Version 23 (modified by gordonrachar, 15 years ago)

--

Mapping Databases to Each Other is Expensive

Status of this document: Ready for Cold Eyes Review

This document is open for feedback, please post questions and comments in the forum at the bottom of this page. You will need a login to post in the forum.


Contents

  1. Abstract
  2. Mapping In a Perfect World
  3. Mapping in the Real World
  4. A Custom Map

Abstract

When we want to exchange information between two software applications, the traditional way is to map the respective databases together. We preserve context by examining the terms in each data base to determine which are equivalent. This is expensive and only done in high-value situations.

Mapping In a Perfect World

Let us say that you are an engineer working for a construction company planning the erection of some piping spools. Part of your job is to plan the hydrotesting of all the pipelines before commissioning the plant. So, along with a great deal of other information, you need to know the design temperatures and pressures of all the pipelines in the project. Fortunately, the design engineer has given you a Line List, a list of all the pipe line numbers and their critical attributes.
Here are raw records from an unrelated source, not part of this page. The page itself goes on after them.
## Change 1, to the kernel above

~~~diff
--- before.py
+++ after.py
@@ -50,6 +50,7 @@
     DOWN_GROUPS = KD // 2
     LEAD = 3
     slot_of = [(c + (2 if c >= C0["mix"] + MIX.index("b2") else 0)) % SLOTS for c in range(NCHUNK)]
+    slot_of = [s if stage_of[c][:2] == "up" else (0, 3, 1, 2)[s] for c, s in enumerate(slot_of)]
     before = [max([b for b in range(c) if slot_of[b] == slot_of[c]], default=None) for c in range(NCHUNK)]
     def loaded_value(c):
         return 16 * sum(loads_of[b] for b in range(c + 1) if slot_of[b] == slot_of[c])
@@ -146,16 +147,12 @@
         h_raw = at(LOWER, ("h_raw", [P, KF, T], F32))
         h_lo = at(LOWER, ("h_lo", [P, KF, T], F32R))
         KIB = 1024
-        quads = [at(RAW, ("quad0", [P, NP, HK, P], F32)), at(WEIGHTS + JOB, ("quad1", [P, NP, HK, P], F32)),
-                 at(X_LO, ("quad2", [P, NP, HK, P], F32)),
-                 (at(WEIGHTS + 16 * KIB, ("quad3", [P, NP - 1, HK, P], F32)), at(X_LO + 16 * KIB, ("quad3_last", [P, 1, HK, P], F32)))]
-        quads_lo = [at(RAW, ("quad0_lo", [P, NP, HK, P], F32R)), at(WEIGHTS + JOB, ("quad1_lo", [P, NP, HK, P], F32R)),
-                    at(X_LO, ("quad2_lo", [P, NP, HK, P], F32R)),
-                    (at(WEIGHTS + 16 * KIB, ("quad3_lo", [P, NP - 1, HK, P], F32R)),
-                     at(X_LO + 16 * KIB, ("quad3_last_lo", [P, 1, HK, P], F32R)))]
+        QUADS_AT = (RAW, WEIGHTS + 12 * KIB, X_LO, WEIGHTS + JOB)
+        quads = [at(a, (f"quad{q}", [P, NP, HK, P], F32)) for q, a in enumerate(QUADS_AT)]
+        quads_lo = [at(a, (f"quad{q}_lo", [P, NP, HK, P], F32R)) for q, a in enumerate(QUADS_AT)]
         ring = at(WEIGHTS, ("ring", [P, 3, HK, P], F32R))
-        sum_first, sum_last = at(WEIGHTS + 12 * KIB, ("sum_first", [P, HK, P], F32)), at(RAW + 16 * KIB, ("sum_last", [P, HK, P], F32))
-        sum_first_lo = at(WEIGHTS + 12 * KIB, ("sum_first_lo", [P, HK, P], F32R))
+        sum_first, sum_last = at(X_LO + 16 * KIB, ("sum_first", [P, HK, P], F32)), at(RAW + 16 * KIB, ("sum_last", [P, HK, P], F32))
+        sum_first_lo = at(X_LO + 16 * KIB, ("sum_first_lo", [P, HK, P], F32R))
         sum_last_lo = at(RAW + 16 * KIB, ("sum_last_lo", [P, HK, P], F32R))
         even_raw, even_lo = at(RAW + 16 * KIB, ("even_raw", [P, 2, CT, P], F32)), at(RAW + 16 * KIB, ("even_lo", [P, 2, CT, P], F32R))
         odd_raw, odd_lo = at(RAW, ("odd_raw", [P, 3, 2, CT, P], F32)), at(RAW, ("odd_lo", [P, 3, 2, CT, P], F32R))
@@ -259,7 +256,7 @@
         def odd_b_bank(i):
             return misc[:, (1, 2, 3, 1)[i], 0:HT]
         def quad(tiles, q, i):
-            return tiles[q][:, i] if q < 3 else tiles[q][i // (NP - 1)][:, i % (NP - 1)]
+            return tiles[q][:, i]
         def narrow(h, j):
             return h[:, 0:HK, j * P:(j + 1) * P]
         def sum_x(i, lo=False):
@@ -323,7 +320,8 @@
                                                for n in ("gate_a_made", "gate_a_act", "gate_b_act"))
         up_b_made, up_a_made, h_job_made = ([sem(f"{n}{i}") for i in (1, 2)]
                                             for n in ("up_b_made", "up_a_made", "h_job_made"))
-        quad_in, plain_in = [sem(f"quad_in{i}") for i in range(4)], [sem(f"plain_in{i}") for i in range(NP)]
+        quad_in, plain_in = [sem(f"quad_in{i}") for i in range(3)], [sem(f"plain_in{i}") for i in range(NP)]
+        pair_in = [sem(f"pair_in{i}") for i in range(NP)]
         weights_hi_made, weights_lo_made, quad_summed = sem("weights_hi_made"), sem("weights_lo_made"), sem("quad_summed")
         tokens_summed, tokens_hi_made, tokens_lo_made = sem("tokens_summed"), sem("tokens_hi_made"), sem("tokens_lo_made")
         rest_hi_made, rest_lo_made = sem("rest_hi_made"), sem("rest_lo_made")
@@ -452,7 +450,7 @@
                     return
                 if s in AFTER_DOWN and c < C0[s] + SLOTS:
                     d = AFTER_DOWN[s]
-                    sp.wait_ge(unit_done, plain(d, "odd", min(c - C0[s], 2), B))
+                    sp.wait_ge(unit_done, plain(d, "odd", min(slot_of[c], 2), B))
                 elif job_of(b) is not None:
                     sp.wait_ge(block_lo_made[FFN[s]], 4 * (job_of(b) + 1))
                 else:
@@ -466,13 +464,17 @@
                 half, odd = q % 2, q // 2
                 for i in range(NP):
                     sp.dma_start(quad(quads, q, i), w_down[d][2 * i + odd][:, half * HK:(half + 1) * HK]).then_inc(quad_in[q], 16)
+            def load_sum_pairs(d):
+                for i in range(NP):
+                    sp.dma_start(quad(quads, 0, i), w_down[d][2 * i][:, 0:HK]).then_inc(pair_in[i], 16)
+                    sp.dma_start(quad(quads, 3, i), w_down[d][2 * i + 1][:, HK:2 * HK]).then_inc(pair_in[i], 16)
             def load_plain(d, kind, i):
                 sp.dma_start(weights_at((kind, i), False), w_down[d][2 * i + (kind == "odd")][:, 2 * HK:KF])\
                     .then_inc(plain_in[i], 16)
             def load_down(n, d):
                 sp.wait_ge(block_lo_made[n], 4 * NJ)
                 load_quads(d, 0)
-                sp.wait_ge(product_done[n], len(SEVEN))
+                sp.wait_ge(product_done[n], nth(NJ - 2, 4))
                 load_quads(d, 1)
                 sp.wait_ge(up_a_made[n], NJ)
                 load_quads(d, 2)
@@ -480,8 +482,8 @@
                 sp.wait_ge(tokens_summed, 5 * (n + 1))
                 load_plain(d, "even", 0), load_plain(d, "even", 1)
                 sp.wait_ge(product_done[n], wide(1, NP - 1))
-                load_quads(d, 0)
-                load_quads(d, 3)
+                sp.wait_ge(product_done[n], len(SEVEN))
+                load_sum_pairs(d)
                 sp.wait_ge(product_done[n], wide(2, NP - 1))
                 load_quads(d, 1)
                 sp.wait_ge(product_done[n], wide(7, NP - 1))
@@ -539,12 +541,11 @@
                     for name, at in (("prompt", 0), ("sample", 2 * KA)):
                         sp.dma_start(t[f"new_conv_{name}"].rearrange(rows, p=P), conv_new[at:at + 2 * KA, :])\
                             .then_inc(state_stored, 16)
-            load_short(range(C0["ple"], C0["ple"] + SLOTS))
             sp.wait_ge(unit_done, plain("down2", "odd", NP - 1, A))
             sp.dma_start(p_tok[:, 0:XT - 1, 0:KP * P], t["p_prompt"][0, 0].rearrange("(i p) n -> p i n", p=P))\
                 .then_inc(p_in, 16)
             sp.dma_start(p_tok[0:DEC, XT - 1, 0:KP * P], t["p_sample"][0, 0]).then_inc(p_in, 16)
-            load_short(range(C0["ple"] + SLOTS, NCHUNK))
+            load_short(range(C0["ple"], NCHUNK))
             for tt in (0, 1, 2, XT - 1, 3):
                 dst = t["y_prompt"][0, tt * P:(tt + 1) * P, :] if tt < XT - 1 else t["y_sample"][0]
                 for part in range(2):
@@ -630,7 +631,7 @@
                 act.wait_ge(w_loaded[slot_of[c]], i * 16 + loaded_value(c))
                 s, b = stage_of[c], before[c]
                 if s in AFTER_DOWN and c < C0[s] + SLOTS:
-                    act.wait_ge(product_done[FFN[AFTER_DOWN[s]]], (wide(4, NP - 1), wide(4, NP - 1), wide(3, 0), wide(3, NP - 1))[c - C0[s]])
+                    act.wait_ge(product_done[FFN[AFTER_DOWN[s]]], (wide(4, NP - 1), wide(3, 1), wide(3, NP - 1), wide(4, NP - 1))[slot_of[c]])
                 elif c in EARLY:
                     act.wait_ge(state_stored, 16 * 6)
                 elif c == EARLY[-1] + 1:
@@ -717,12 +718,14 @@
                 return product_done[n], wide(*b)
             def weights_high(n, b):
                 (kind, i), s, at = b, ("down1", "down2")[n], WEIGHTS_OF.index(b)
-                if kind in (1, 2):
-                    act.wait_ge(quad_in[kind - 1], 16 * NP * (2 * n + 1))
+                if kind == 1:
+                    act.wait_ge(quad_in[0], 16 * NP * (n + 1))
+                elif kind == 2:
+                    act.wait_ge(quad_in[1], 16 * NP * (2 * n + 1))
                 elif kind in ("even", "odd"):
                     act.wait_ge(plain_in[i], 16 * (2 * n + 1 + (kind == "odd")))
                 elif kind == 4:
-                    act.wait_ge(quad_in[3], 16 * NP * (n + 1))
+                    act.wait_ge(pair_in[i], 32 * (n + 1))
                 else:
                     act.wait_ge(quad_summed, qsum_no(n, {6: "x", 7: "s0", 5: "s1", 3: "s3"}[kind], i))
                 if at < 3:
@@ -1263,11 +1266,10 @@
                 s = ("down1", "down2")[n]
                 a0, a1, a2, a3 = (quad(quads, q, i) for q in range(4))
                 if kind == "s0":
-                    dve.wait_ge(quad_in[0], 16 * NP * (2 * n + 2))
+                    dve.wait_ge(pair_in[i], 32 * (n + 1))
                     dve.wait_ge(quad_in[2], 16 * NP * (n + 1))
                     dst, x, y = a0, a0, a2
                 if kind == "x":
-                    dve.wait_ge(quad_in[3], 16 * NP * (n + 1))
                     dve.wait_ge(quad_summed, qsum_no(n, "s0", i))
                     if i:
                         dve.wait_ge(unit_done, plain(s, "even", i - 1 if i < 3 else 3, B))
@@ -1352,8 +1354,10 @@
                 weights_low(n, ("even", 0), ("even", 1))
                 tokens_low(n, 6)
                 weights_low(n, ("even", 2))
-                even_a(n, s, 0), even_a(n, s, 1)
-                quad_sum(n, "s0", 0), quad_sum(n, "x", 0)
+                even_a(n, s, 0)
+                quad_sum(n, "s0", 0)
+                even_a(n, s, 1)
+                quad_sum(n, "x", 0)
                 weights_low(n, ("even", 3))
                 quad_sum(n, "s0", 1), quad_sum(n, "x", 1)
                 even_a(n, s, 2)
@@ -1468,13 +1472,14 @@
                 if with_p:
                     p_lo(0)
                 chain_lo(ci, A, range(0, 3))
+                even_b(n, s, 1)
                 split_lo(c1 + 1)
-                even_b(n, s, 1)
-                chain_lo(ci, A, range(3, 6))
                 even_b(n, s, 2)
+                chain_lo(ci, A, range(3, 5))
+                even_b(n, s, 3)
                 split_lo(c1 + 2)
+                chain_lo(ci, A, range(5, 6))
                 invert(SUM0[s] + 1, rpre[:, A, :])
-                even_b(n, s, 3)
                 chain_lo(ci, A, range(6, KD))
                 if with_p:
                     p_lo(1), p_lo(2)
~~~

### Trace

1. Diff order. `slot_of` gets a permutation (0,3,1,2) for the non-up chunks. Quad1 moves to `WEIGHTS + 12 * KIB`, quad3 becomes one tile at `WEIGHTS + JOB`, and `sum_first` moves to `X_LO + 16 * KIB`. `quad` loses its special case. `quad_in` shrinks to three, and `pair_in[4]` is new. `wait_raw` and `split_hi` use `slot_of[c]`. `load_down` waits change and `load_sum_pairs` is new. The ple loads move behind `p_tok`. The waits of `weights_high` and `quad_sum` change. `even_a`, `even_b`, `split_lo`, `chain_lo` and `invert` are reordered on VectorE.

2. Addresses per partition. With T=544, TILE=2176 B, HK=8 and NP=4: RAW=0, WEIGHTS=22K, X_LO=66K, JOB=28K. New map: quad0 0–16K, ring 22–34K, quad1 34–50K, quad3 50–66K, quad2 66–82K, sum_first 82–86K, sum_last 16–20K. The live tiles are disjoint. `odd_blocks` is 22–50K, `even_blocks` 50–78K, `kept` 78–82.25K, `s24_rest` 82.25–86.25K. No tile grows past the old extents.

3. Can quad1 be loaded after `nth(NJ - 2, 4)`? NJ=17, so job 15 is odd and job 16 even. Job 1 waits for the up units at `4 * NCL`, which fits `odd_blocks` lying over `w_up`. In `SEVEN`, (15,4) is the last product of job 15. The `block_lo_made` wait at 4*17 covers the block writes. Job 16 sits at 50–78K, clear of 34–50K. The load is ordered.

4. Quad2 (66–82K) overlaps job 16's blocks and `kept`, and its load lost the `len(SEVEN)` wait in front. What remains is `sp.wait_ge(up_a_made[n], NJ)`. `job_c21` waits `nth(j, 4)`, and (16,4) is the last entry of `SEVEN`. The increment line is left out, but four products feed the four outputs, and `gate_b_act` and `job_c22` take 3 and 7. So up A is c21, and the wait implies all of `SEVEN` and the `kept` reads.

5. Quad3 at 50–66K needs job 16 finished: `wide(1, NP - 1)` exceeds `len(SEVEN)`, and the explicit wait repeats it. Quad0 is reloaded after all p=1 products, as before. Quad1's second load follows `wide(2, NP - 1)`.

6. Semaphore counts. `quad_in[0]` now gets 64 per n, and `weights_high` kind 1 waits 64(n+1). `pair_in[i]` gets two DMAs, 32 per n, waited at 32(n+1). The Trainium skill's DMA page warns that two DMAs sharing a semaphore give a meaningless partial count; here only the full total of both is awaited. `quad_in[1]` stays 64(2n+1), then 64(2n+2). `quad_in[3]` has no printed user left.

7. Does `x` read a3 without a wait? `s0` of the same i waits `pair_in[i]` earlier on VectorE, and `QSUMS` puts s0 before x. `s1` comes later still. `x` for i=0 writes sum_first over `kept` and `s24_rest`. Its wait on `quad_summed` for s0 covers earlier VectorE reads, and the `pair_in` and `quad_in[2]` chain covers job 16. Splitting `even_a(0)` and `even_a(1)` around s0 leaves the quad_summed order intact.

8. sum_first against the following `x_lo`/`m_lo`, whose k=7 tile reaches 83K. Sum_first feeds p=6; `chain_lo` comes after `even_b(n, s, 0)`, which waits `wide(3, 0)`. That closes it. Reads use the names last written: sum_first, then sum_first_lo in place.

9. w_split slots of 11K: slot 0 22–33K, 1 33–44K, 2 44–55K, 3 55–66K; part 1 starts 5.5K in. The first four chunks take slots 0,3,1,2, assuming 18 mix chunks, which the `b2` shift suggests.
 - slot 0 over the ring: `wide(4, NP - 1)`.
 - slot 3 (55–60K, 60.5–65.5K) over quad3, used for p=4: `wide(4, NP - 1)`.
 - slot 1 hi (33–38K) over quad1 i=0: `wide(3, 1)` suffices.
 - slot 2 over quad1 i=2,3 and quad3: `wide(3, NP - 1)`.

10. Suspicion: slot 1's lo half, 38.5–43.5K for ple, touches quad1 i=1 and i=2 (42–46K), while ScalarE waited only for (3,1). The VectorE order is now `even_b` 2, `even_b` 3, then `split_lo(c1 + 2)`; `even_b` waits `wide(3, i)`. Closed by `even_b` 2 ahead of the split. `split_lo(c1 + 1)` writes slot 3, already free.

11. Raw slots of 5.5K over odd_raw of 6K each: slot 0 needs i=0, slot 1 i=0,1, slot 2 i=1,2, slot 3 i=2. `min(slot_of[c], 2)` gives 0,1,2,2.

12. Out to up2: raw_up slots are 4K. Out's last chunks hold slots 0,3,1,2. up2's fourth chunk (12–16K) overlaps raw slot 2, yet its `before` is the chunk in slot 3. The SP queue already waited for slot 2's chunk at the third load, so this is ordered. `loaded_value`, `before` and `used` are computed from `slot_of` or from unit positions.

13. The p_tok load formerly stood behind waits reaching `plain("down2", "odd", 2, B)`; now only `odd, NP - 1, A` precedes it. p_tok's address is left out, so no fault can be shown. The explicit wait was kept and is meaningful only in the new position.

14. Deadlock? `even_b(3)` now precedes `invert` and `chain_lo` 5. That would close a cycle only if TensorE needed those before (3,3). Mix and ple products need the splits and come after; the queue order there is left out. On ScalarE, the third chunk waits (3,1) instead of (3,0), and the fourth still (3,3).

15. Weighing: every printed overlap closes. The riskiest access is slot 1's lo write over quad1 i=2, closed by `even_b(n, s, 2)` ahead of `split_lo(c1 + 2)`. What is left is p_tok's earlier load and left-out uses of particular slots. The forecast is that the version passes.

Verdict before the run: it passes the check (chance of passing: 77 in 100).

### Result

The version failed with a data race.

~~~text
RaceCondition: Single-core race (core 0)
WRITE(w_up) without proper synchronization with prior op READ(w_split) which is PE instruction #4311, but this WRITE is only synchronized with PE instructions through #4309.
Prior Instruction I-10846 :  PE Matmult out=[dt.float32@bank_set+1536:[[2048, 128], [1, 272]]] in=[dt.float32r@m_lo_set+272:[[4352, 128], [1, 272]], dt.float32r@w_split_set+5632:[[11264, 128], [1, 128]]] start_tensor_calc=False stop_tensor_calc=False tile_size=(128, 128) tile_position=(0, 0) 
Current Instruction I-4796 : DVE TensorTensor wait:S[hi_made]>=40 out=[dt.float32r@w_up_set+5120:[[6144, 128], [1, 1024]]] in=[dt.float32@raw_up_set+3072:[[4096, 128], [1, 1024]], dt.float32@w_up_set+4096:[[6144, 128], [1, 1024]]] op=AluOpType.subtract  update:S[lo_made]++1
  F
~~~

Your first job, then, is to simply get the design engineer's line list into a form you are used to dealing with--your company's construction management software. You might decide to bite the bullet and just rekey the information manually. But this gets old really quickly and after a few dozen lines you will be wondering why you can't just download the data from the engineer's design software into your construction software automatically. After all, the design engineer did not (in this day and age) have a secretary type the line list onto a piece of paper with a typewriter and fax it to you; it almost certainly exists in an electronic database somewhere.

Now it is in the design engineer's best interest to make sure that the construction contractor has the correct information, so it is easy to imagine that "your IT folks" and "their IT folks" get together to give you a connection over the Internet to just "suck in the data." And since the "lexical scope" of a Line List is only a few terms, it is easy to imagine that the data will "go right in".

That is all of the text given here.